Кириллу двенадцать, Аннушке одиннадцать. Мы идём строить зимовье на притоке Подкомарной за водопадами. Ну, не совсем строить — стены, крыша и печка там уже есть. Надо поставить нары, сделать столик, скамеечку, навесить двери. Мама с младшенькой осталась дома.
Преодолеваем многочисленные броды через горную речку. Солнце золотым колесом катится по небу, беззаботно играет в водных струях. Ни один драгоценный камень не сравнится сиянием с их живым, переменчивым блеском. Рюкзак привычно давит на плечи, воздух приятно холодит голые ноги, уставшие за зиму от длинных штанов.

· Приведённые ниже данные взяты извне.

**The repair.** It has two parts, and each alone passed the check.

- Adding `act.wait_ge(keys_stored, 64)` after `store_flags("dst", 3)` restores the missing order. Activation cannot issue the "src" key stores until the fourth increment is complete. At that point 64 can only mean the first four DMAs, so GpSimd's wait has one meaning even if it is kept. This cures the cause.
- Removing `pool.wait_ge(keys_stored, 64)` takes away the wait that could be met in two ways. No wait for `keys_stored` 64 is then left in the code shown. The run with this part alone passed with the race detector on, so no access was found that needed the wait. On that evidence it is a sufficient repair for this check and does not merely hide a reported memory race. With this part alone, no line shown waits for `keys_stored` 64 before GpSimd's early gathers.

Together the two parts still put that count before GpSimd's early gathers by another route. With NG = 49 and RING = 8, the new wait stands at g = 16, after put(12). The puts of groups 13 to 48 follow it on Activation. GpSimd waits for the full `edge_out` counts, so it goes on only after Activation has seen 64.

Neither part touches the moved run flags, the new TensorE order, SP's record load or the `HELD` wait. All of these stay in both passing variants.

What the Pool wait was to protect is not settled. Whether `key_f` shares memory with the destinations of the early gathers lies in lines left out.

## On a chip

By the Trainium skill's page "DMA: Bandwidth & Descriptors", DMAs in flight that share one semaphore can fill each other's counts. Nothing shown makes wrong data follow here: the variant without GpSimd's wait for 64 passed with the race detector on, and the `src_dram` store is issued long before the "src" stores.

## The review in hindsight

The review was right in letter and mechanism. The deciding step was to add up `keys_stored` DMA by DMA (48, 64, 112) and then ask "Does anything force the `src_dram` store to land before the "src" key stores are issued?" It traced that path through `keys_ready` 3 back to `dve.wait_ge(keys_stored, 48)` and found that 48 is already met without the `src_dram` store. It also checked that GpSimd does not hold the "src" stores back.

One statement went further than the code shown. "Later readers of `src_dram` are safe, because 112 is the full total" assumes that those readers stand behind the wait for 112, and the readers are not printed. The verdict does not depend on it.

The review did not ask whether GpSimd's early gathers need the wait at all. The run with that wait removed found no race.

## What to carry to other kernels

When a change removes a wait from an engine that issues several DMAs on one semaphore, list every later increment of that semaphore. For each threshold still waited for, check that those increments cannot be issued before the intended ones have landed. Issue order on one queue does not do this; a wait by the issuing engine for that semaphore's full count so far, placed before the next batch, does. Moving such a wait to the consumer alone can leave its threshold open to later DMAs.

«Если всегда идти по внутренним сторонам поворотов дороги, путь окажется короче!»- говорю я. Мы с Кириллом переглядываемся и смеёмся. Дочь старательно выполняет наши «рекомендации».
От странного озера, примостившегося в скалистом гребне, где по законам физики его не должно быть, режем склон к зимовью. Тропы нет. Выбираю путь по полкам, заросшим кашкарой, и вспоминаю Визборовское: «Дороги трудны, но хуже без дорог». Кустарник царапает голые ноги, но одеваться не хочется. Потерплю, шрамы украшают мужчину.

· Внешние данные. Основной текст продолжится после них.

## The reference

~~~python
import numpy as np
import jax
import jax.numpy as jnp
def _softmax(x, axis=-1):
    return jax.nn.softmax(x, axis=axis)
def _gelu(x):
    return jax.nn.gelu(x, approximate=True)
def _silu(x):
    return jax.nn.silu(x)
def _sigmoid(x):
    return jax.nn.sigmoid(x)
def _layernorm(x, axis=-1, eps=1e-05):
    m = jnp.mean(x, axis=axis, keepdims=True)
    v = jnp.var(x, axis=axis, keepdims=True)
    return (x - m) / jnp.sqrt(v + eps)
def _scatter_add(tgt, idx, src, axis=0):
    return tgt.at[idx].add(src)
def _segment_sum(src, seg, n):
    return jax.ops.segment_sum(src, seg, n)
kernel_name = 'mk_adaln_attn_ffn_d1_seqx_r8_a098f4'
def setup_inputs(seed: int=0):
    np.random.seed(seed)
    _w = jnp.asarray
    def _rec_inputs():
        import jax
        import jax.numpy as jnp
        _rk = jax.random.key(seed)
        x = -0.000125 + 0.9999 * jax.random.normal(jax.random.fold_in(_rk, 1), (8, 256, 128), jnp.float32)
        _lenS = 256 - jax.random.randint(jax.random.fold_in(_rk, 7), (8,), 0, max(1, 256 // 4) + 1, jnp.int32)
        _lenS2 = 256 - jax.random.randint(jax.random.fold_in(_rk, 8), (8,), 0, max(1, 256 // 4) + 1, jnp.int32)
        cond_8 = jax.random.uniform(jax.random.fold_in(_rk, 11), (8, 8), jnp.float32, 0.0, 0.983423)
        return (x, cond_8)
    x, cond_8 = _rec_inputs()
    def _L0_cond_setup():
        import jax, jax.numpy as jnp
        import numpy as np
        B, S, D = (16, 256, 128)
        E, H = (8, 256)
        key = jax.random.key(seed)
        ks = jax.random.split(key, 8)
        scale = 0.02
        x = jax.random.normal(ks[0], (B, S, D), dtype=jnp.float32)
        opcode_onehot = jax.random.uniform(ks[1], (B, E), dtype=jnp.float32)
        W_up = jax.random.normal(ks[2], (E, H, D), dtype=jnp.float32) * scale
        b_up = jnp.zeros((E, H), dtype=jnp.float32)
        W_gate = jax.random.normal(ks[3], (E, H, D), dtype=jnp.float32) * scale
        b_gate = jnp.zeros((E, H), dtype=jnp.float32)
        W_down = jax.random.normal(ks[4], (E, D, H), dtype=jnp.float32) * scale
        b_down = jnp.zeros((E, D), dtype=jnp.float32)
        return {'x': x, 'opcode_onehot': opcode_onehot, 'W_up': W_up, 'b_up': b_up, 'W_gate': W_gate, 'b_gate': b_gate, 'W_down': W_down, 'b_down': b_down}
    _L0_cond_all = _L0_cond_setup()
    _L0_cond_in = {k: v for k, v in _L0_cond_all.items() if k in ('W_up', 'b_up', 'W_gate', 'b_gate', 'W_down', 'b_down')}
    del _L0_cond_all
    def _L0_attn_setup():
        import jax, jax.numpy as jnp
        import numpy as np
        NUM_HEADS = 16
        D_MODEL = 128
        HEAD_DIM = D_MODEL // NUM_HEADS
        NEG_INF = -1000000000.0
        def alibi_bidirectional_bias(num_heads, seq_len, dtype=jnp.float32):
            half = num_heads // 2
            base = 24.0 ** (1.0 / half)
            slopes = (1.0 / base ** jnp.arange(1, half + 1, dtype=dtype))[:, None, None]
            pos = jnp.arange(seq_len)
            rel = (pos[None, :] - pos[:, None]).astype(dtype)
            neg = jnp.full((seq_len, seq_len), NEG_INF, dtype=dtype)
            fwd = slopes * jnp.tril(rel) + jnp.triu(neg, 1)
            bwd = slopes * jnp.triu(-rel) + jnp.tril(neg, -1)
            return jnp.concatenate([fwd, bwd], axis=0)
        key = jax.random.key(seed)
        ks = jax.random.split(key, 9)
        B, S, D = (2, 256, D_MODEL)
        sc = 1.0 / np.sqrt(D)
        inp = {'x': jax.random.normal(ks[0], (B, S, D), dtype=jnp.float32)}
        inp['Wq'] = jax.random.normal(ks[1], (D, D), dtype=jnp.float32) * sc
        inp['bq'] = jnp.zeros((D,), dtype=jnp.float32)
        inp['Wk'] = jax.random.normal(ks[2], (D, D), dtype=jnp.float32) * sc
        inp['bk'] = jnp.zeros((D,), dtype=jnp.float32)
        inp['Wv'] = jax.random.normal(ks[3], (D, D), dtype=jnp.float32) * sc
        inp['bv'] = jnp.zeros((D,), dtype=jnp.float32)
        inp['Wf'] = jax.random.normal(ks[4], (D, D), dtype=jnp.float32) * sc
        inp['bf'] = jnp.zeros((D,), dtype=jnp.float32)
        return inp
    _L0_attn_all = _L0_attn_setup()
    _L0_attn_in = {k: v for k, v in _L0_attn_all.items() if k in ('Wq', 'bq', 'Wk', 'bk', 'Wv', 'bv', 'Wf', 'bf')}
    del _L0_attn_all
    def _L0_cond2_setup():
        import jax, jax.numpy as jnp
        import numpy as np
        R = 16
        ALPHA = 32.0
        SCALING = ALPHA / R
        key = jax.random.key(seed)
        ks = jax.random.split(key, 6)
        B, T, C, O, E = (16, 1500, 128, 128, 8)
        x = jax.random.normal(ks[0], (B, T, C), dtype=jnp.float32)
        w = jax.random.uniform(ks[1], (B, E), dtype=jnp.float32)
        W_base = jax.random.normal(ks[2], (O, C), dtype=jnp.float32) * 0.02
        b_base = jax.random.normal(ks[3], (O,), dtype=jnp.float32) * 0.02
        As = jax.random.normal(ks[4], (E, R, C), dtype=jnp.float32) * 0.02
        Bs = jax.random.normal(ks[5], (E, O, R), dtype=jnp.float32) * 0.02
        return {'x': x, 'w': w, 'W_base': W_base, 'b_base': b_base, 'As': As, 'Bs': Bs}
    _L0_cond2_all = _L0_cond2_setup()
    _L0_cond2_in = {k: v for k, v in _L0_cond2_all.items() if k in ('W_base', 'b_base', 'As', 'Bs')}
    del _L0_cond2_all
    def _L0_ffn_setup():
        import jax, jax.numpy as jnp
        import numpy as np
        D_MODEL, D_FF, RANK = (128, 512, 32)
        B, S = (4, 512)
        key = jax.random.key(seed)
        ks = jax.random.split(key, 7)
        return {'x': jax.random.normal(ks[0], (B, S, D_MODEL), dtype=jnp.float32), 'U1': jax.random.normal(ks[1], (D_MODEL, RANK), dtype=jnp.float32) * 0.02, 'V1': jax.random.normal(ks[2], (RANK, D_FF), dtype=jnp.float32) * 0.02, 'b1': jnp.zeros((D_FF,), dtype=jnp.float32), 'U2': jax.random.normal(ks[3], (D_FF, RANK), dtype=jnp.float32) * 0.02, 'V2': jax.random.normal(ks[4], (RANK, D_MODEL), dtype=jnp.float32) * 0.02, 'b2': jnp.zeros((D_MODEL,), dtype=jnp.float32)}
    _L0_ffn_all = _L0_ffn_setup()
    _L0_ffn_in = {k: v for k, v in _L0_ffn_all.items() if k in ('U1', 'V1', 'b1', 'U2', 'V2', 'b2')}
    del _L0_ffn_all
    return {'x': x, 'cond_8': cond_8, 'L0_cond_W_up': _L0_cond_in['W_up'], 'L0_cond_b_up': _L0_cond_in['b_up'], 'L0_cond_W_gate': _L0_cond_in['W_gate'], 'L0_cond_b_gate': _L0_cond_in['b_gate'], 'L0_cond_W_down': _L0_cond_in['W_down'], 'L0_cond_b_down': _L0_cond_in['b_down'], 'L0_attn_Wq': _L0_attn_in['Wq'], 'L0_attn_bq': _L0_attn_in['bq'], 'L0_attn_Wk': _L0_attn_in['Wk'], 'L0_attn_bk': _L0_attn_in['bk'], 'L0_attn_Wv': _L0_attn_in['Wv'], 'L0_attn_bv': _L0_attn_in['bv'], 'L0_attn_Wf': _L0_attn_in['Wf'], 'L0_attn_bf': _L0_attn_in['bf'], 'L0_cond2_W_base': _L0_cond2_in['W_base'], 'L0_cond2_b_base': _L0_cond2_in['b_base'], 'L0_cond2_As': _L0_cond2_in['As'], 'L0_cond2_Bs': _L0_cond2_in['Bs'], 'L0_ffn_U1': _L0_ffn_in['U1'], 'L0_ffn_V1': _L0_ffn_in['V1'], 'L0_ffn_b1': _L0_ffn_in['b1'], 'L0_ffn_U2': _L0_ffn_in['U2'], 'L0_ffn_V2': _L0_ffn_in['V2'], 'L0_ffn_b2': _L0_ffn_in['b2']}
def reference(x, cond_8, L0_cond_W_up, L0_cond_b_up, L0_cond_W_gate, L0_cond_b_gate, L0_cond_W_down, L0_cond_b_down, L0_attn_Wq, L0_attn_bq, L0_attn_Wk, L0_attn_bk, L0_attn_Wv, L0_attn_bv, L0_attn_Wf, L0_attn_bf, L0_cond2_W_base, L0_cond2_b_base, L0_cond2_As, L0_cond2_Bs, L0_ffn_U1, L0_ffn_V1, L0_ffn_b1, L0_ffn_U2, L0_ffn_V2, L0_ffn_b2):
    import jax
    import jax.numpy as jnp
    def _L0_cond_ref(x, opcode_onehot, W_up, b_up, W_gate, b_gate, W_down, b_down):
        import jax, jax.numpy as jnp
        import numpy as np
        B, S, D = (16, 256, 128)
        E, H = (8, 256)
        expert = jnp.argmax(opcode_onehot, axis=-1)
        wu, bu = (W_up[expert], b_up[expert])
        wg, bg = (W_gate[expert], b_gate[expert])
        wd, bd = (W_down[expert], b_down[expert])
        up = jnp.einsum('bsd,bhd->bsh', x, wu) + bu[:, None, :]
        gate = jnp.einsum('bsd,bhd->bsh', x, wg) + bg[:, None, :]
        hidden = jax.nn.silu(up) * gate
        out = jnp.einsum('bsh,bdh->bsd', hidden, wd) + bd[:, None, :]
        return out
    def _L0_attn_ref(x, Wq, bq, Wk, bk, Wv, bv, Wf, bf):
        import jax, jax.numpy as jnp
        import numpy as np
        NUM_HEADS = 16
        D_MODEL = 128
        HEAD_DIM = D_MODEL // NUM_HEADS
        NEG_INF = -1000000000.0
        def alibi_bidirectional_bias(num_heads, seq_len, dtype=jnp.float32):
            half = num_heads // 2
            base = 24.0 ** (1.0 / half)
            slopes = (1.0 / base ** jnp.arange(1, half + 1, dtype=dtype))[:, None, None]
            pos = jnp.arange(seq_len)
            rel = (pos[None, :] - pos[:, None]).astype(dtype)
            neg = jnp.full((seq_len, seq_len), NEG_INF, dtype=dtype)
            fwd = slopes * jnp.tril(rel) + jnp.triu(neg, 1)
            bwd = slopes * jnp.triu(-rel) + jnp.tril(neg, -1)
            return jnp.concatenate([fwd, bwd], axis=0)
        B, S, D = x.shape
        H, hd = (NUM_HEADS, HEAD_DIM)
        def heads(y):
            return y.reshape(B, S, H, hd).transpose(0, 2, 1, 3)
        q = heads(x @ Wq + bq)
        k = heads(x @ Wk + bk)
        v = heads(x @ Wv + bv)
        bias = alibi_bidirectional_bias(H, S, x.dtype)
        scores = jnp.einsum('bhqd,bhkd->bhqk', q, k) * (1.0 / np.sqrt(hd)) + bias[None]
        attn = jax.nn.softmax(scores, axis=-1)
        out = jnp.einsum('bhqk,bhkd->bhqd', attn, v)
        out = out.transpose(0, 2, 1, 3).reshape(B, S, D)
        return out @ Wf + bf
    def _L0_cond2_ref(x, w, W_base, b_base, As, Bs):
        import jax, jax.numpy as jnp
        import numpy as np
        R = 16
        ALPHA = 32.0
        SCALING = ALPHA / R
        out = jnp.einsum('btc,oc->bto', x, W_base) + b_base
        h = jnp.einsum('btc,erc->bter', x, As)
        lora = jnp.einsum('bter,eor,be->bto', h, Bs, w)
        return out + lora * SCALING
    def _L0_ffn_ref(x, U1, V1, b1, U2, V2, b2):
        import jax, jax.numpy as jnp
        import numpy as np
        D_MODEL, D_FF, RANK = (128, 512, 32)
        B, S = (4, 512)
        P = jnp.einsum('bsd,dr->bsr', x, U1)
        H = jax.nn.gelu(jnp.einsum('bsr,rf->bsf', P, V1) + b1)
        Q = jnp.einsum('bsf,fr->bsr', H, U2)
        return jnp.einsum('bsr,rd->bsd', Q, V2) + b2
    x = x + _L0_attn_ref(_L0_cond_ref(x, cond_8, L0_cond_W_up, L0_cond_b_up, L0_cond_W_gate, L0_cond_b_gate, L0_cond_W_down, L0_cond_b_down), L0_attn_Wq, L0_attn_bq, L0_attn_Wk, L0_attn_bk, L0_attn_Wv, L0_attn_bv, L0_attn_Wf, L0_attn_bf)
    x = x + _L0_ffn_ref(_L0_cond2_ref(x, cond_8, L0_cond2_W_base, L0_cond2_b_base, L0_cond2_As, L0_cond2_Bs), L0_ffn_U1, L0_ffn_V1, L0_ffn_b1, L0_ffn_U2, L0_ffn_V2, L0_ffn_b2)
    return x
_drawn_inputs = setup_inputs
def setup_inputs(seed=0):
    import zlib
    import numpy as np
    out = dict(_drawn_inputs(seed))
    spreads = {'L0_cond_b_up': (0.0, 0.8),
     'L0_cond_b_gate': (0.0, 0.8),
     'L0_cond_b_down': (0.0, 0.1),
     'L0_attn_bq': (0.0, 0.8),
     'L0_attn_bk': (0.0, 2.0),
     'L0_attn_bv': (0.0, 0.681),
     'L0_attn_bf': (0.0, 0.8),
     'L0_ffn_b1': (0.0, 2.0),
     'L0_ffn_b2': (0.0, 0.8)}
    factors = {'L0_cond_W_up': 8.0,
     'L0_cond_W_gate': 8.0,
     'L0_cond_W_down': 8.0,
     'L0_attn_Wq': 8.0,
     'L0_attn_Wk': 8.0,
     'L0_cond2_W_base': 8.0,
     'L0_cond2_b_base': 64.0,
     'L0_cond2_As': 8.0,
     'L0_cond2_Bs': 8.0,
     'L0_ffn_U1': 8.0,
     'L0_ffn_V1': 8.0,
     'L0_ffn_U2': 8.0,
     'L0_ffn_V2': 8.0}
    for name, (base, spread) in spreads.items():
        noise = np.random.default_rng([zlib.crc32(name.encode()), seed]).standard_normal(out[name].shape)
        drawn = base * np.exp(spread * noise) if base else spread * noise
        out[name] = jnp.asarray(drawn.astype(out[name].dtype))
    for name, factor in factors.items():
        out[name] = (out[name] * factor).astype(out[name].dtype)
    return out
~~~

Сверху видна алюминиевая крыша крошечной зимовьюшки с высокой печной трубой из жести. Нам туда.
Летний день долог. Успеваем многое. Спать укладываемся на новые нары.
Ночью с Байкала срывается буря. Жутко воет ветер. Скрипят и стонут кедры. Подточенный временем лесной великан падает на землю со страшным грохотом и треском. Вздрагивает земля. Я боюсь, что такая «дура» завалится на наш домик и жалею, что не спилил кедр на большом камне за зимовьем. Успокаиваю себя: «Ветер его завалит в другую сторону!»
Буря принесла дождь. Капли барабанят по тонкому металлу крыши. «Папа, по стенке вода течёт»,- жалуется Анечка. «Откуда на стене вода?»- гадаю я.
За дверью темень. Так темно бывает в пещере. Шумит, волнуется лес. Натужно скрипит старый кедр, жалуется на налетевшую бурю. Идёт дождь. Ветер с Байкала подхватывает тяжёлые крупные капли и поливает наветренную стенку нашего домика, как из пожарного брандспойта. Вот откуда вода!
Делаю защитную стенку из оставшихся от стройки брёвен и большого куска полиэтиленовой плёнки. Без одежды холодно, но единственную куртку жалко мочить. Ничего, не сахарный, не растаю.
К утру буря стихает. Просыпаемся от странного белого света в окне. Везде — на зелёной траве, камнях, деревьях сплошным ковром лежит снег.
Так вот почему в горах и летом нет мух!